Since 2017 Maria has collaborating with an British NGO in Cyprus as the Project Coordinator, Trainer & Teacher on Adobe brick-making and building, funded by ERASMUS + within the framework of ‘EU GREEN VILLAGE – SUSTAINABLE BUILDING – CONTEMPORARY APPLICATIONS OF ADOBE BRICK’. She teaches EU students and teachers on Erasmus + program about Sustainability, Tangible and Intangible Cultural Heritage. The aim is to promote the local craft of earth building, specifically the locally produced adobe brick, as one of the pathways towards sustainability and the empowerment of rural communities in Cyprus.
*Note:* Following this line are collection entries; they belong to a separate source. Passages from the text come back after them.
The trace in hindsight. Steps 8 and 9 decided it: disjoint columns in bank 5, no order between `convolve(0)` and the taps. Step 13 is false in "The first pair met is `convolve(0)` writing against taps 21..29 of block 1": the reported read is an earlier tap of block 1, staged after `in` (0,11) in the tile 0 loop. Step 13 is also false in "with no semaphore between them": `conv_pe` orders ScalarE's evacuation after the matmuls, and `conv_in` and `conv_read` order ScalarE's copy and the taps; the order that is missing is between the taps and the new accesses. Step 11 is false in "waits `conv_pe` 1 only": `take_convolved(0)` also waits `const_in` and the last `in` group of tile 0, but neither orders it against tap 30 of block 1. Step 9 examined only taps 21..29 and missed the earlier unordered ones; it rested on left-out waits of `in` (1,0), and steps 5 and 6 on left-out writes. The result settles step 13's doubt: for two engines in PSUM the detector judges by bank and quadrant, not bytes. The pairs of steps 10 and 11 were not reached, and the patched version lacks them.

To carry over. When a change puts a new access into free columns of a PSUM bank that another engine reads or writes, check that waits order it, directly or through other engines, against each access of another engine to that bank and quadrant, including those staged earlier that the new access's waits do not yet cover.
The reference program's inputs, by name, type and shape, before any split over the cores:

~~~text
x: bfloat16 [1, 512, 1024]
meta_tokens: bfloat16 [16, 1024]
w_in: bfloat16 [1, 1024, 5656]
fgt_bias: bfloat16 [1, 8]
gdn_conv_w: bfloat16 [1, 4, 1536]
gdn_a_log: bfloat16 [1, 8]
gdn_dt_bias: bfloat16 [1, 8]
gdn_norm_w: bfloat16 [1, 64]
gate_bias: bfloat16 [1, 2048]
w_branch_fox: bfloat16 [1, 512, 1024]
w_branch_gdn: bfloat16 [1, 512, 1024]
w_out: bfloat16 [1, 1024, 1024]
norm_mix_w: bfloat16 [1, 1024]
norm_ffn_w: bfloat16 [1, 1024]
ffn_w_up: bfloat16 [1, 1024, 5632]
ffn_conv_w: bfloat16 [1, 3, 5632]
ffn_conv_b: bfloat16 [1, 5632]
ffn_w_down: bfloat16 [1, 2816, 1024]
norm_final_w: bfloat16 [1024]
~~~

In 2011 Maria joined Reset Development, a London-based charity, on a two-year research based project titled the ‘Affordable Low-Carbon and Cyclone resilient Housing in South West Bangladesh’, funded by the Department for International Development (DfID-UK).

She became an associate of Women’s Design Service (WDS) in 2010 and got involved in community-led design projects for sustainable neighbourhoods in London using participatory planning consultations in order to influence planning in the boroughs, and a WDS Lottery-funded project aimed at improving public toilet provision.

She undertook her RIBA Part II at London South Bank University with the research-based thesis titled ‘Seven City Farms in London’, discussing sustainability and community-based adaptation in London.